MAGNESIUM FOR STRESS RELEASE- PART 2
The main way in which stress depletes the body of magnesium is that it is utilized in multiple facets during a stress response. If you think about all of the different ways your body responds to either acute or chronic stress- remember it’s all the same response, but a chronic stress response is ongoing- there are a lot of processes involved there. Liver function, heart function, adrenal function- and there are so many ways in which magnesium is used to do all the things our body has to do in a stress response we’d be here all day naming each one. Ironically, when magnesium is pumped out in some of these functions- like readying the muscles for activity- and then not used, we excrete it in our urine rather than reusing it. To really grasp how much magnesium your body is burning through in this situation, we have to remind ourselves that chronic stress is occurring every day, multiple times a day. (Click here to learn more about a chronic stress response)
Considering the amount of magnesium we lose when under stress, it’s ironic that having sufficient levels of magnesium can also help combat stress. One of the main ways magnesium neutralizes stress is by binding to and stimulating GABA receptors in the brain. GABA is a relaxing neurotransmitter that slows down overstimulated brain activity, relaxing our brain and, in turn, soothing anxiety and insomnia as well as feelings of fear. When GABA is low, it becomes almost impossible to relax. Sure signs of low GABA are feeling easily overwhelmed, having compulsive or repetitive thoughts, and lying awake at night with racing thoughts- that “wired but tired” feeling. In clinical studies, low GABA has been associated with many stress disorders like generalized anxiety disorder, panic attacks, and irritable bowel syndrome. Magnesium also keeps glutamate—an excitatory neurotransmitter—within healthy limits, and it’s necessary in the synthesis of serotonin and dopamine- lots to do with producing those feel good hormones!

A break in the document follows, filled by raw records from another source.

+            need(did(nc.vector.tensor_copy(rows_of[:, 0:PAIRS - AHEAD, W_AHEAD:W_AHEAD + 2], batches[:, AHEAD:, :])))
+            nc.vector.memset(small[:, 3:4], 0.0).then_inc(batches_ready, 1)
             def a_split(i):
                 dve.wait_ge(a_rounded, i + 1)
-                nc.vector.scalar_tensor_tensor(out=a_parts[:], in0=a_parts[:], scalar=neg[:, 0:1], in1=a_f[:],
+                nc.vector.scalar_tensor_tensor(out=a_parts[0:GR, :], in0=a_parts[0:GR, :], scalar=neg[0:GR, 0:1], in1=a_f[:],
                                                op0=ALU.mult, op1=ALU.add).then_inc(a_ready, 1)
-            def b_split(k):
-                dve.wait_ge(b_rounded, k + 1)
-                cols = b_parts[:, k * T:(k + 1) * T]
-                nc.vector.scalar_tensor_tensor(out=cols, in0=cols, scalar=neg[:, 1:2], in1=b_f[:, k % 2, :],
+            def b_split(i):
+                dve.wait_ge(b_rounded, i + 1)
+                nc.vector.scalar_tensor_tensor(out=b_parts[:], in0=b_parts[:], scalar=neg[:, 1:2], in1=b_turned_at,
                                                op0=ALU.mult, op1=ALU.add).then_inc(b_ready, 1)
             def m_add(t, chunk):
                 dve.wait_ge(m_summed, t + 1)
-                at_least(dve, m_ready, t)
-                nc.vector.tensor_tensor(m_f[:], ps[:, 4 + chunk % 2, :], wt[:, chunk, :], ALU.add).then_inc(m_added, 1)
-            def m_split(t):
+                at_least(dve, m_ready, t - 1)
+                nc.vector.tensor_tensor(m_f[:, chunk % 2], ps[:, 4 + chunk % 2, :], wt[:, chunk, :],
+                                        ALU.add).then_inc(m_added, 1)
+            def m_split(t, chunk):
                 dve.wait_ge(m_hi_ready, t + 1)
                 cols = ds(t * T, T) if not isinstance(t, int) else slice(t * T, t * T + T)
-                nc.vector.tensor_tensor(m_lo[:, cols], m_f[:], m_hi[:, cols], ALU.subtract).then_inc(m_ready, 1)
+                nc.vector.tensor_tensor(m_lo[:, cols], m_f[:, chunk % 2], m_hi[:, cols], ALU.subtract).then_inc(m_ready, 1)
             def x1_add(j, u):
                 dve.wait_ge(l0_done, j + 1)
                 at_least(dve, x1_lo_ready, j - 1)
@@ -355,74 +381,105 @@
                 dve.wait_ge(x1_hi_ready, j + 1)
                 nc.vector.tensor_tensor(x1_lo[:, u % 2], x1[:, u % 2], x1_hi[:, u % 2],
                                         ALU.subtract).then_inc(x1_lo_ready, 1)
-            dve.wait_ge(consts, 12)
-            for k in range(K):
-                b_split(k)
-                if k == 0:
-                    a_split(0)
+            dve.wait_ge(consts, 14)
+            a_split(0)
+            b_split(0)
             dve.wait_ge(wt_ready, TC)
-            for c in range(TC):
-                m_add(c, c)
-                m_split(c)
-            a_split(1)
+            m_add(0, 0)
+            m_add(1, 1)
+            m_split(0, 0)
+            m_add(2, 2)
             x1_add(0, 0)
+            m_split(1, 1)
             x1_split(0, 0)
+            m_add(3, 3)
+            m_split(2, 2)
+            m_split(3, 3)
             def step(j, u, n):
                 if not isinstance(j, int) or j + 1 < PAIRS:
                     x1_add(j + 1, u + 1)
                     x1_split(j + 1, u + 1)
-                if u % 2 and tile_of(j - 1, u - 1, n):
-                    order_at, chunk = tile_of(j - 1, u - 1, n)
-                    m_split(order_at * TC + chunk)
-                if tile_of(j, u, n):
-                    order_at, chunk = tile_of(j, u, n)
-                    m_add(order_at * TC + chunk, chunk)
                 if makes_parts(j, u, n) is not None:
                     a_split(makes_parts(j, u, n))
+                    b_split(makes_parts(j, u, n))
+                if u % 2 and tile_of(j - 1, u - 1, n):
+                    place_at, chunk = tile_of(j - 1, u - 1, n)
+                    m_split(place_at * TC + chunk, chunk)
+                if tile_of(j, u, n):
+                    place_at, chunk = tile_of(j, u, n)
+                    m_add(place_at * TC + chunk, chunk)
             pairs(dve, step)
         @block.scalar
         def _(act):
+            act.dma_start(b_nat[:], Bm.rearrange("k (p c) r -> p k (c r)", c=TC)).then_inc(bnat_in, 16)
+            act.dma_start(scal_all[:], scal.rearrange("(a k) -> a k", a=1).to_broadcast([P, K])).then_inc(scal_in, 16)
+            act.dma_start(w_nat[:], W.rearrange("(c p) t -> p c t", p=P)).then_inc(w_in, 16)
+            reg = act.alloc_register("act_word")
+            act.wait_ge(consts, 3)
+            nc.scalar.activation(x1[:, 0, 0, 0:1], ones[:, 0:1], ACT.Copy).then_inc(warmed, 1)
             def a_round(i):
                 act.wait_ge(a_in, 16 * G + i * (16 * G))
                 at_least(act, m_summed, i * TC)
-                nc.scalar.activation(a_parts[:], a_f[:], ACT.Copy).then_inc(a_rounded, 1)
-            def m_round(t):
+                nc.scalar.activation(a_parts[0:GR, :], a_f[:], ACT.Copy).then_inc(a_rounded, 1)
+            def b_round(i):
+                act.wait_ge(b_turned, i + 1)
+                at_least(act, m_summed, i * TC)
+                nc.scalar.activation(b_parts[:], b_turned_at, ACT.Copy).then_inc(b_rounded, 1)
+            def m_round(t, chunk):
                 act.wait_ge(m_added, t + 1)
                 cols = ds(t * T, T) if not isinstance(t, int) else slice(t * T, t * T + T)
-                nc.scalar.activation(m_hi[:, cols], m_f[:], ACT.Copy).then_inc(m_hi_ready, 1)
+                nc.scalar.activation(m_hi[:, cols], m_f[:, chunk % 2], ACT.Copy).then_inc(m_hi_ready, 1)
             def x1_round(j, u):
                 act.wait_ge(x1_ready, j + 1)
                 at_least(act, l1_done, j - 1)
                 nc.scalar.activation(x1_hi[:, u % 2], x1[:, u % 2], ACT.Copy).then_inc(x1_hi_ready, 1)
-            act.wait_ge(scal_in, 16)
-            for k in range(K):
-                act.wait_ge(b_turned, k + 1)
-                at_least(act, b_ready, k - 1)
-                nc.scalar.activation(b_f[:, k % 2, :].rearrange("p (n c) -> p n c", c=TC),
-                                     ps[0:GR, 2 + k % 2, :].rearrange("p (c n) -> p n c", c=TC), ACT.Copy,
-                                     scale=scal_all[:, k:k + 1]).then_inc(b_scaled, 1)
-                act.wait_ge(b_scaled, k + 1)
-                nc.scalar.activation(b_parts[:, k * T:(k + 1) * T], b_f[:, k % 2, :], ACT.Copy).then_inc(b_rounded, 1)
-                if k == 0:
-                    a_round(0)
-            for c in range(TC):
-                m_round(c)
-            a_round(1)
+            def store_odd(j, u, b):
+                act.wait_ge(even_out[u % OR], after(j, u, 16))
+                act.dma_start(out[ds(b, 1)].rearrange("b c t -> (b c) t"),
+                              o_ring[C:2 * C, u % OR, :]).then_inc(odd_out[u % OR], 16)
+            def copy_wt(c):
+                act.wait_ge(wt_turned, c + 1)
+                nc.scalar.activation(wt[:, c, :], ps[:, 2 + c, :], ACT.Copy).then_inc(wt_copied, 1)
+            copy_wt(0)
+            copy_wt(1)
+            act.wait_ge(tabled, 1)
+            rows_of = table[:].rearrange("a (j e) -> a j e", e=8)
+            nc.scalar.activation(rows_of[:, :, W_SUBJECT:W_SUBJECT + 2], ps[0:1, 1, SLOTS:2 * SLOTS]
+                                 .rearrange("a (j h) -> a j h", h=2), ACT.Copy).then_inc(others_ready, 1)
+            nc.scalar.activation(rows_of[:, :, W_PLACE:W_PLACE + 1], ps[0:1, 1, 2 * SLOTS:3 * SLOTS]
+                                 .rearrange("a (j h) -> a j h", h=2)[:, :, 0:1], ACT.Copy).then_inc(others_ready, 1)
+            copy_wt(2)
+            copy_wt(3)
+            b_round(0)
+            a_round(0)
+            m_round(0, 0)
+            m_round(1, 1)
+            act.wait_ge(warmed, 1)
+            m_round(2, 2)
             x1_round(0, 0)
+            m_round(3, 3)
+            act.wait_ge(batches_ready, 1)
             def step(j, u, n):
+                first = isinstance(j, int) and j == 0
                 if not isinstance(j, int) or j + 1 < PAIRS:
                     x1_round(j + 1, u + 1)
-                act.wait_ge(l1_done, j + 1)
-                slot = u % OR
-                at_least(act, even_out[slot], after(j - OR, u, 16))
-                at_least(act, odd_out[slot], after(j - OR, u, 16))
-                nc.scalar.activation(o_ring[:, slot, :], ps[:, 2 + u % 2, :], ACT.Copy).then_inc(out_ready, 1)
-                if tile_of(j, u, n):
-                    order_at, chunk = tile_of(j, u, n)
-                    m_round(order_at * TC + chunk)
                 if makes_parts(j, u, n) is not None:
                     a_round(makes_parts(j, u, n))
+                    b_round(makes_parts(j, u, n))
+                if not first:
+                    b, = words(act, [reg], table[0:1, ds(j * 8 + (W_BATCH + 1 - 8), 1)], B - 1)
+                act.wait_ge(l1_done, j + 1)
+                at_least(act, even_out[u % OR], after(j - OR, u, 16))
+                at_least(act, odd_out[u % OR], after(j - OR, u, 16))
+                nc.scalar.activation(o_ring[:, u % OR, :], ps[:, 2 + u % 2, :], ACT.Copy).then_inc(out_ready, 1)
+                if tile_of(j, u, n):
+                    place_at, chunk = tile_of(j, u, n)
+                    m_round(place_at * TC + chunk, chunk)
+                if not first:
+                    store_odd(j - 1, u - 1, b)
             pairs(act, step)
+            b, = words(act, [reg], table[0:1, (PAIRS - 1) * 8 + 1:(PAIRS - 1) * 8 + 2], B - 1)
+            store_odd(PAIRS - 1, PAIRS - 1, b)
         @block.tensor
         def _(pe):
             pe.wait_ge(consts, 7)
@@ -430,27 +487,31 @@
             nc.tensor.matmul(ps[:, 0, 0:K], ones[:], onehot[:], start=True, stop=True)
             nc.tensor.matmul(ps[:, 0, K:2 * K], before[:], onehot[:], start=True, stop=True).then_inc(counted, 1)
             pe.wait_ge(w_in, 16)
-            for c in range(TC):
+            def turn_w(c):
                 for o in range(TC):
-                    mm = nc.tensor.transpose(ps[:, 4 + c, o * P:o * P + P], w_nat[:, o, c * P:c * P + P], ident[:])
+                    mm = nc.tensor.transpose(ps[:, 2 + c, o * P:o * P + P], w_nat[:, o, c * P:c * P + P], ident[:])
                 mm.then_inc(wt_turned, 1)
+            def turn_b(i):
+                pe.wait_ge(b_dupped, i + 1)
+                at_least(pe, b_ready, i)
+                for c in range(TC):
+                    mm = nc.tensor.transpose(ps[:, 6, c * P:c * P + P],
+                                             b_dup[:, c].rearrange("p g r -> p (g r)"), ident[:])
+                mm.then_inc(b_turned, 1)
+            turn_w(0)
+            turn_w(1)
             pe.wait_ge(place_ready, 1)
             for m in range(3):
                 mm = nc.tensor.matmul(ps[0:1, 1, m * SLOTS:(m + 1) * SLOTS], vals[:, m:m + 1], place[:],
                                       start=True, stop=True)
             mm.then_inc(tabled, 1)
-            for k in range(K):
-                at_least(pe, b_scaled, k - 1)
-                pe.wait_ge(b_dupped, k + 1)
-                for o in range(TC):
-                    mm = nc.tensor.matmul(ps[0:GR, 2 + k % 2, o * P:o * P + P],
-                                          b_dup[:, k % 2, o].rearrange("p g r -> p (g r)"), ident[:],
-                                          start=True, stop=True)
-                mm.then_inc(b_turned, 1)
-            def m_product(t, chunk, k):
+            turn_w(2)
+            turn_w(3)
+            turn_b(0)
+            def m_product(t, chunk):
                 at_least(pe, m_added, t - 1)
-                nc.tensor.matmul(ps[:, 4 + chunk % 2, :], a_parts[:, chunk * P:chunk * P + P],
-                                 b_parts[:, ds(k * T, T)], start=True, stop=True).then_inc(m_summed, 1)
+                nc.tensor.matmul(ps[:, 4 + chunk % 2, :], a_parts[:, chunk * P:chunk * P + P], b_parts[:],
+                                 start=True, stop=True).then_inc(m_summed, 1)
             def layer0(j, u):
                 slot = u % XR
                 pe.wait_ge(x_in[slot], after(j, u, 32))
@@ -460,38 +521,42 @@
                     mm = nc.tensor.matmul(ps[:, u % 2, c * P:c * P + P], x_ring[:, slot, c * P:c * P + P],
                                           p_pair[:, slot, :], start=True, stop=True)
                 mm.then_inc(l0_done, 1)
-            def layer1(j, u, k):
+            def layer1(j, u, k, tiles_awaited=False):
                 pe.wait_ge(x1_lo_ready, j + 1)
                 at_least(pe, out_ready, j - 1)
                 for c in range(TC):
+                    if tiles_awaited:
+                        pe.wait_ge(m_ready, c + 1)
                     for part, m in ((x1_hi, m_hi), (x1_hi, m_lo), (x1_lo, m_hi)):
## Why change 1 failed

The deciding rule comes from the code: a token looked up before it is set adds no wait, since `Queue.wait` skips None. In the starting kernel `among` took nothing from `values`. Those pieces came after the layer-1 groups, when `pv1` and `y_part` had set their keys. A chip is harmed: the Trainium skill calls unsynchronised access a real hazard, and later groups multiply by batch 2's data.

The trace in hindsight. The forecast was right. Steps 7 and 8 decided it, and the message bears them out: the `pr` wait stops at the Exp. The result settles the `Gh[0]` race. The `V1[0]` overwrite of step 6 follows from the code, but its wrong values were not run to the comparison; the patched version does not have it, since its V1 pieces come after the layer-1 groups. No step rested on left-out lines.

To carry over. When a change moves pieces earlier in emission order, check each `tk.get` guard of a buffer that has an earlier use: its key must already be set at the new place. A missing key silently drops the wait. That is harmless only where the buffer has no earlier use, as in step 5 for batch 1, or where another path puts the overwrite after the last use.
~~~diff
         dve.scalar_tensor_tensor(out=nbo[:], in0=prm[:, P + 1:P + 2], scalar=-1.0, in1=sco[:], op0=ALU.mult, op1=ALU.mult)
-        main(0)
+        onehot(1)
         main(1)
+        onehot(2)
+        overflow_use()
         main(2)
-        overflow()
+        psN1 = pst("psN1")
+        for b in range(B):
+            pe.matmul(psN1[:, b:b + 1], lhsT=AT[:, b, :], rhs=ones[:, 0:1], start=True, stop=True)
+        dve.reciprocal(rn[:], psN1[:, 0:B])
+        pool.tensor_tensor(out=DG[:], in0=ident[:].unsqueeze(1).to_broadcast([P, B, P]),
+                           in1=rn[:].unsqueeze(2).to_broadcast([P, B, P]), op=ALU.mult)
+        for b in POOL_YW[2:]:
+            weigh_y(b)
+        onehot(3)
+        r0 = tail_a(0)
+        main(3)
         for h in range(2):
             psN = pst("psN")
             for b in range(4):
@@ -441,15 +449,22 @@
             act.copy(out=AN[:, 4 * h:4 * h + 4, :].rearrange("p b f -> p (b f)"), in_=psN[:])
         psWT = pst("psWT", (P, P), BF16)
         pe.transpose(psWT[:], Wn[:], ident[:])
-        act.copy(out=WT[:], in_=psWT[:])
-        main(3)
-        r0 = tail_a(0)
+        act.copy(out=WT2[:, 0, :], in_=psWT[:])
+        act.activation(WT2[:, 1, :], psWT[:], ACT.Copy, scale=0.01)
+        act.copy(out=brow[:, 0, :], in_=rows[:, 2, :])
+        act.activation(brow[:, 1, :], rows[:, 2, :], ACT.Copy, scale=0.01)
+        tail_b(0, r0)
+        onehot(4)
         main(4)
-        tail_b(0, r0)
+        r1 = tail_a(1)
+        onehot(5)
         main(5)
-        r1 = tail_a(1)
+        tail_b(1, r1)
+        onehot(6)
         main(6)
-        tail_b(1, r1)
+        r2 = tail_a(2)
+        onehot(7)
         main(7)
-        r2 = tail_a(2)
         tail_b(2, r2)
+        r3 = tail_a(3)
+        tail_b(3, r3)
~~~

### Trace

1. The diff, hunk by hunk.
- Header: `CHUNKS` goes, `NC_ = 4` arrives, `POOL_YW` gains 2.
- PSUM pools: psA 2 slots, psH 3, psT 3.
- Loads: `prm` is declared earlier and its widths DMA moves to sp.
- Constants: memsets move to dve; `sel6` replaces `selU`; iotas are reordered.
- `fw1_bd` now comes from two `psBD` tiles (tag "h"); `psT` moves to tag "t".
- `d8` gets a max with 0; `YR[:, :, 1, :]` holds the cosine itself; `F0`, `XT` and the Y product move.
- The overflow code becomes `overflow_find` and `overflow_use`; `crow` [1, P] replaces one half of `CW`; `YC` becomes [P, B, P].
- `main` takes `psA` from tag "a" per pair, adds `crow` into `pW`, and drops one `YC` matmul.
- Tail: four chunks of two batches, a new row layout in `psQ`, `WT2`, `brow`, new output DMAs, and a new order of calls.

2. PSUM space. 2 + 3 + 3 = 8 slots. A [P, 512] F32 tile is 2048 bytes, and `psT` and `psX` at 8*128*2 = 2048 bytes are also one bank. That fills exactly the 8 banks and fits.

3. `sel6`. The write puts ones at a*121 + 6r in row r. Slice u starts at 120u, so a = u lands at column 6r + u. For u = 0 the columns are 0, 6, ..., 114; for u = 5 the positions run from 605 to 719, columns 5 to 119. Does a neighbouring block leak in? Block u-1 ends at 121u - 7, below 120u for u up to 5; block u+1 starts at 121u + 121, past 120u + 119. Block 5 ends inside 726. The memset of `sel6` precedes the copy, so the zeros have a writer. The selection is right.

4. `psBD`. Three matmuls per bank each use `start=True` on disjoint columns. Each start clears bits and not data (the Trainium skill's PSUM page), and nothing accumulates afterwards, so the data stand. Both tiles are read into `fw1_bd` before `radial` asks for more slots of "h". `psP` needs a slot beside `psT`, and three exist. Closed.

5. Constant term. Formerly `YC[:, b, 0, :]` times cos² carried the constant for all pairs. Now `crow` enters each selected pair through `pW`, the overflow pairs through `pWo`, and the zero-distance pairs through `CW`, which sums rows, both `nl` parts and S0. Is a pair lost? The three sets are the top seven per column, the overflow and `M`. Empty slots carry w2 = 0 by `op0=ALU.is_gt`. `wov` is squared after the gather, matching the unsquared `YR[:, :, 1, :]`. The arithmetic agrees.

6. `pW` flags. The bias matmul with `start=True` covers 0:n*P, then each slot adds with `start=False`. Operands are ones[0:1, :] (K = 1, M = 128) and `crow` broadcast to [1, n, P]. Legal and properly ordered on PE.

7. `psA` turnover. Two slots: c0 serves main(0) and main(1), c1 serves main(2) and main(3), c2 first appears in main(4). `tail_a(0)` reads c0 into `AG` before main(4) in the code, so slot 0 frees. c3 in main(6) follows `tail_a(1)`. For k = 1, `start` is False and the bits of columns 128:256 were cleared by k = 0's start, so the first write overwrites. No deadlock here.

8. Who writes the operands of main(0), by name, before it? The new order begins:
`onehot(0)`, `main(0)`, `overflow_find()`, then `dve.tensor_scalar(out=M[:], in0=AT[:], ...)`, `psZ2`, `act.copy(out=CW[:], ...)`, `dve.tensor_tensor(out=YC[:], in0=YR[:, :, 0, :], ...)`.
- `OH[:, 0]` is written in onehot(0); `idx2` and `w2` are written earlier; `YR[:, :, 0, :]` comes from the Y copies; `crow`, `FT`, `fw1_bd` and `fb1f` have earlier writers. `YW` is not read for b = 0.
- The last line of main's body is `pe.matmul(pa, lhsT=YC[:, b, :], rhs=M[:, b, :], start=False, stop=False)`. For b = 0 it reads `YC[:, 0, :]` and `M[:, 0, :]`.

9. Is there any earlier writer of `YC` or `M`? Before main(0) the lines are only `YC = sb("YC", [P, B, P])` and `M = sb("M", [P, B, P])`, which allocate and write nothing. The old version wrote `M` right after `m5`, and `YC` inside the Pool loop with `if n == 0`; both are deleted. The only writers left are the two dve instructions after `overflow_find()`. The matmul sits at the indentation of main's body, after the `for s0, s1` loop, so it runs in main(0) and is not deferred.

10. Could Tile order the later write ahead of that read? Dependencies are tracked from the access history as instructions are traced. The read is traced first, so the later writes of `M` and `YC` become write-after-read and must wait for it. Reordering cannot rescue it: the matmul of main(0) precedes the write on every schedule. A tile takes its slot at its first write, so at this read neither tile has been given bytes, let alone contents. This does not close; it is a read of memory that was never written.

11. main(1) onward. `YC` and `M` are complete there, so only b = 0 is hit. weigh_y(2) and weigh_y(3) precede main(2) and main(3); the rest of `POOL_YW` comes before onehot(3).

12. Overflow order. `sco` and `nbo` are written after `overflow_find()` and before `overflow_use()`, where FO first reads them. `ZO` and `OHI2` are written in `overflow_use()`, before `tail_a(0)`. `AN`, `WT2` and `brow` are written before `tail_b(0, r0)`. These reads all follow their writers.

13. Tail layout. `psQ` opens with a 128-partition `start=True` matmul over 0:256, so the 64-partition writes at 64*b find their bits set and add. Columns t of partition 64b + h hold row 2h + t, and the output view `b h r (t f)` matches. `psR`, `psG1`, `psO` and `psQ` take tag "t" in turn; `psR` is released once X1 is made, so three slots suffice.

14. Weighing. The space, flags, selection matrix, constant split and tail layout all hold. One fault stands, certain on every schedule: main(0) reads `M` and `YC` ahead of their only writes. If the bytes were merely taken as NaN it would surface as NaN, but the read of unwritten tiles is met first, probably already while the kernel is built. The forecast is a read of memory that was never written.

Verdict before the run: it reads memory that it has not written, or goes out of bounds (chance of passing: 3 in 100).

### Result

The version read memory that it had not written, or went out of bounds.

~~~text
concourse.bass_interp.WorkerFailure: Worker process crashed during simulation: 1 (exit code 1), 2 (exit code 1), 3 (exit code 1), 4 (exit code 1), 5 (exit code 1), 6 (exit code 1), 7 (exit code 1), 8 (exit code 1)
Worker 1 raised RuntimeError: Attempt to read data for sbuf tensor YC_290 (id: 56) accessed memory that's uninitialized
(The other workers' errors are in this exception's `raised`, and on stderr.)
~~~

Magnesium also restricts or slows the release of stress hormones, as well as acting as a sort of filter to prevent them from entering the brain, more or less reducing the over-activity of your HPA (hypothalamus adrenal pituitary) axis. When the HPA axis is over active, high levels of stress hormone are constantly released. In the pituitary gland, magnesium modulates the release of adreno corticotropin releasing hormone (ACTH), a hormone that travels to the adrenal glands, stimulating cortisol release. In the adrenal gland, it maintains a healthy response to ACTH, keeping cortisol release within a normal range. Because magnesium is involved in virtually every step in the stress response relative to the adrenal hormone cascade, a deficiency actually allows the stress response to be triggered with less provocation. This means that for someone with plenty of magnesium, a minor stressor is just that- minor. But in someone with magnesium deficiency, a minor stressor turns into a very major ordeal.
Magnesium is also necessary for activating Vitamin D- in fact, magnesium loss is just one mineral loss in a progression of several that can lead to a Vitamin D deficiency. Vitamin D plays a large role in regulating inflammation and is imperative in the portion of the immune response that’s necessary for telling the body when it’s safe to stop launching an immune activation. This is one reason Vitamin D deficiency is so common in autoimmune diagnoses, where we see an immune response spiraled out of control. In the long run, this means chronically low magnesium can be a very large contributor to the development of autoimmune disease. Magnesium has synergistic effects with several other nutrients in the body, meaning they either work together or as cofactors to each other in different processes. These are Calcium, potassium, zinc, manganese, phosphorus, chromium, Vitamin A, B1, B2, B3, C & E.
Magnesium also helps relieve general inflammation, including brain inflammation. It assists in removing heavy metals, specifically in removing them from the brain, and it’s a key element in keeping blood sugar stable. When heavy metals can’t exit the body, and blood sugar stays high, we experience elevated inflammation, which is yet another chronic stressor on the body, perpetuating the cycle of magnesium loss.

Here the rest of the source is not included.